To quantify the fluid flow, we compute average flow speeds as the velocity magnitude field averaged brain-wide:

$$\begin{aligned} v = | \Omega |^{-1} \int _{\Omega } | \phi | \, \textrm{d}x, \quad | \Omega | = \int _{\Omega } 1 \, \textrm{d}x, \quad | \phi |^2 = \phi _1^2 + \phi _2^2 + \phi _3^2, \end{aligned}$$

or instead averaged over larger regions (cerebral cortex, subcortical white matter and brain stem) or smaller regions (defined by subject-specific FreeSurfer parcellations). The local fluid influx or efflux described by any velocity field \(\phi = (\phi _1, \phi _2, \phi _3) \) is given by its divergence:

$$\begin{aligned} \nabla \cdot \phi (x) = \partial _{x_1} \phi _1(x) + \partial _{x_2} \phi (x) + \partial _{x_3} \phi (x). \end{aligned}$$

Local clearance rates

Assuming that local clearance of molecules, e.g., via the microcirculation or cellular degradation, is proportional to their concentration c yields the clearance/reaction term rc in (1).

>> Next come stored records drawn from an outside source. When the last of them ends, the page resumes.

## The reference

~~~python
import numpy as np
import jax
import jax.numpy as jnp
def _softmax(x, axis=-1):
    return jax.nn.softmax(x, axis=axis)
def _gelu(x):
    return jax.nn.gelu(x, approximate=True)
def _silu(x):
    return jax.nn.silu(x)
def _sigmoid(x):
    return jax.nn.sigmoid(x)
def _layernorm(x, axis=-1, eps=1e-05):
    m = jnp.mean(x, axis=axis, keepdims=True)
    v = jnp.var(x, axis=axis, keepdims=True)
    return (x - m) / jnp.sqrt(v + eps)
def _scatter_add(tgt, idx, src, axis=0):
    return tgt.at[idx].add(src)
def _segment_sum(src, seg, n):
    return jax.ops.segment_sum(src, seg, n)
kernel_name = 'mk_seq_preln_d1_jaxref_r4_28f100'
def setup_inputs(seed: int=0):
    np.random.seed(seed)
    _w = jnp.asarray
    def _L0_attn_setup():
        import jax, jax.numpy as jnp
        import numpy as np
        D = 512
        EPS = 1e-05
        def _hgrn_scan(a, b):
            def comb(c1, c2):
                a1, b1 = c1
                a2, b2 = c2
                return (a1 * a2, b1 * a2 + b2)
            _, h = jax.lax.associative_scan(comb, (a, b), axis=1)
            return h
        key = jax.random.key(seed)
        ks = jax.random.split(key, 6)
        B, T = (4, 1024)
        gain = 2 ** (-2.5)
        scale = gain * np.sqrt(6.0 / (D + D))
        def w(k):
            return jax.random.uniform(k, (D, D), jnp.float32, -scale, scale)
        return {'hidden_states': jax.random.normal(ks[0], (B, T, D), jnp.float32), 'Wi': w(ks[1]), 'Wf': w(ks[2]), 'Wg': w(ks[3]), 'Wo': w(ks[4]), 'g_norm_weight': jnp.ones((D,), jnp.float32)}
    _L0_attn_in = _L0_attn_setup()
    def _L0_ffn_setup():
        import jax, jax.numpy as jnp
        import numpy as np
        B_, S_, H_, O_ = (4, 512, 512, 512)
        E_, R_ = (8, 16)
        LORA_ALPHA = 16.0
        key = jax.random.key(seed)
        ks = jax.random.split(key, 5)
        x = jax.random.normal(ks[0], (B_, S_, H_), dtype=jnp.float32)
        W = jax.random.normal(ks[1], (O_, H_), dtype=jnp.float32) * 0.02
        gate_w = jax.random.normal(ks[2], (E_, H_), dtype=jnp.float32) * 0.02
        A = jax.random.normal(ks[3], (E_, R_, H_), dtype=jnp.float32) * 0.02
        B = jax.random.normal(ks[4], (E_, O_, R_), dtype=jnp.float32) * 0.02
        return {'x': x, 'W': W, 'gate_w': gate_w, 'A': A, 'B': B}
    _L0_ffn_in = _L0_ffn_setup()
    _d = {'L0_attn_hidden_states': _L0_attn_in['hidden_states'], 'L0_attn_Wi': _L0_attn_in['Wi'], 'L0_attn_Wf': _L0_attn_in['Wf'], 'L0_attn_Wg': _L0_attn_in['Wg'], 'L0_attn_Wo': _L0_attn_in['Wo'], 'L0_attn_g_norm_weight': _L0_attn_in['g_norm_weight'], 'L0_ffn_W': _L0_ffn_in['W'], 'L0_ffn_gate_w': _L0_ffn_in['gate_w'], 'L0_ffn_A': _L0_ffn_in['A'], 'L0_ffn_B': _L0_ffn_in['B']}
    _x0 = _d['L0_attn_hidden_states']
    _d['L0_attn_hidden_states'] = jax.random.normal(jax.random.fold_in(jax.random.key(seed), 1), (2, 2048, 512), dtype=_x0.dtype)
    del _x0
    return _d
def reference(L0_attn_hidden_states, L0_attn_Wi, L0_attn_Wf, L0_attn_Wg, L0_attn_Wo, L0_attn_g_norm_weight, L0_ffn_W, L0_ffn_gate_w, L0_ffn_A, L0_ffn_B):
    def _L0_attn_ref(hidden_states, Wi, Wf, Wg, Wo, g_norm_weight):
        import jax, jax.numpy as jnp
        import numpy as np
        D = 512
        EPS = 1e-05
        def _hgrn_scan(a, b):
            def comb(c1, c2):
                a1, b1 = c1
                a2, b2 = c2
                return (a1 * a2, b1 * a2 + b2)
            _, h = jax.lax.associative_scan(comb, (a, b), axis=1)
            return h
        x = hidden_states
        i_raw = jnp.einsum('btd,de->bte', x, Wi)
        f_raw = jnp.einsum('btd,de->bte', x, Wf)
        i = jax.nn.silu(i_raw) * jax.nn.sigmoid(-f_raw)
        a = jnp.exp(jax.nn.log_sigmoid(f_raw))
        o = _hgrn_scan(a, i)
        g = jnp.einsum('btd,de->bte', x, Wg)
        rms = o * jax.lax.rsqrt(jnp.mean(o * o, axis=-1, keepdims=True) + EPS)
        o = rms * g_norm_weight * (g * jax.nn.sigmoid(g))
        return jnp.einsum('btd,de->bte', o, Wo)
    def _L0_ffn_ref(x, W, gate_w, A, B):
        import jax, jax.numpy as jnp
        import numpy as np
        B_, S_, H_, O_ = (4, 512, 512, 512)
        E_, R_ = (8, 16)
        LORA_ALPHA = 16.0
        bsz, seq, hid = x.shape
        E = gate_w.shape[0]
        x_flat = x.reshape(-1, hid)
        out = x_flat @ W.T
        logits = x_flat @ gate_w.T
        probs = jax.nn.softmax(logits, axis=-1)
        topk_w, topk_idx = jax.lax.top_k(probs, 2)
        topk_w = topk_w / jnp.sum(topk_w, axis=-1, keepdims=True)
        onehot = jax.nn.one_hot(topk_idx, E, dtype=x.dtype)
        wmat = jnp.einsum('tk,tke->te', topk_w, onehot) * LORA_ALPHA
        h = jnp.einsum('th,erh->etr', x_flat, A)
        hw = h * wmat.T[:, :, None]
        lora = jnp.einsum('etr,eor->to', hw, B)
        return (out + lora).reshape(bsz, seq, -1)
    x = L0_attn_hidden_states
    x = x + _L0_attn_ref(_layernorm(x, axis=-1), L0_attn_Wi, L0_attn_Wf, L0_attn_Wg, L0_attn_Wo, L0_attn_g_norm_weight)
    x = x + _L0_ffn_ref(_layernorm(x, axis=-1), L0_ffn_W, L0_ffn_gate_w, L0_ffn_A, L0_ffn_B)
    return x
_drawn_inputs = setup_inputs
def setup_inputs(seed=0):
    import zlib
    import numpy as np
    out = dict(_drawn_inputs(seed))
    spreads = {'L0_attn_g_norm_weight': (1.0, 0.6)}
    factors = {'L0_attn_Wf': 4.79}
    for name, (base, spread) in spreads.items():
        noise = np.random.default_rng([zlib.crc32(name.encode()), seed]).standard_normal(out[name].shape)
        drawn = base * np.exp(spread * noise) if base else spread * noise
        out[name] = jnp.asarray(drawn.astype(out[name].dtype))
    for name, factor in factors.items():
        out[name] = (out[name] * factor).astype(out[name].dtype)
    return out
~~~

In order to determine subject-specific optimal dispersion and reaction constants \((\alpha , r)\) we formulate the following PDE constrained optimization problem and solve it numerically using the Dolfin-adjoint software [88] using FEniCS [84] and SciPy [89]: Find the scalar parameters \((\alpha , r)\) that minimize

$$\begin{aligned} \sum _{t\in {\mathcal {T}}}||{c}_{\text {mri}}(t) - {c}(t) ||_{L^2(\Omega )} \end{aligned}$$
(4)

where \({c}_{\text {mri}}(t)\) is the tracer concentration estimated from MRI at times \(t\in {\mathcal {T}}\) and c(t) is the numerical solution to (1) with \(\phi = 0\). The initial and boundary conditions are the same as in (1) and we fix \(\alpha =1\) in the white matter. We constrain \(\alpha \in [1,10]\) and \(r\in [10^{-7}\,\textrm{s}^{-1}, 10^{-3} \,\textrm{s}^{-1}]\). This problem is then solved for time step sizes of 30, 20, 10 and 5 min (Additional file 1: Table S9), and the combination of parameters \((\alpha , r)\) found by the minimization algorithm with the smallest time step tested (either 10 or 5 min) reported.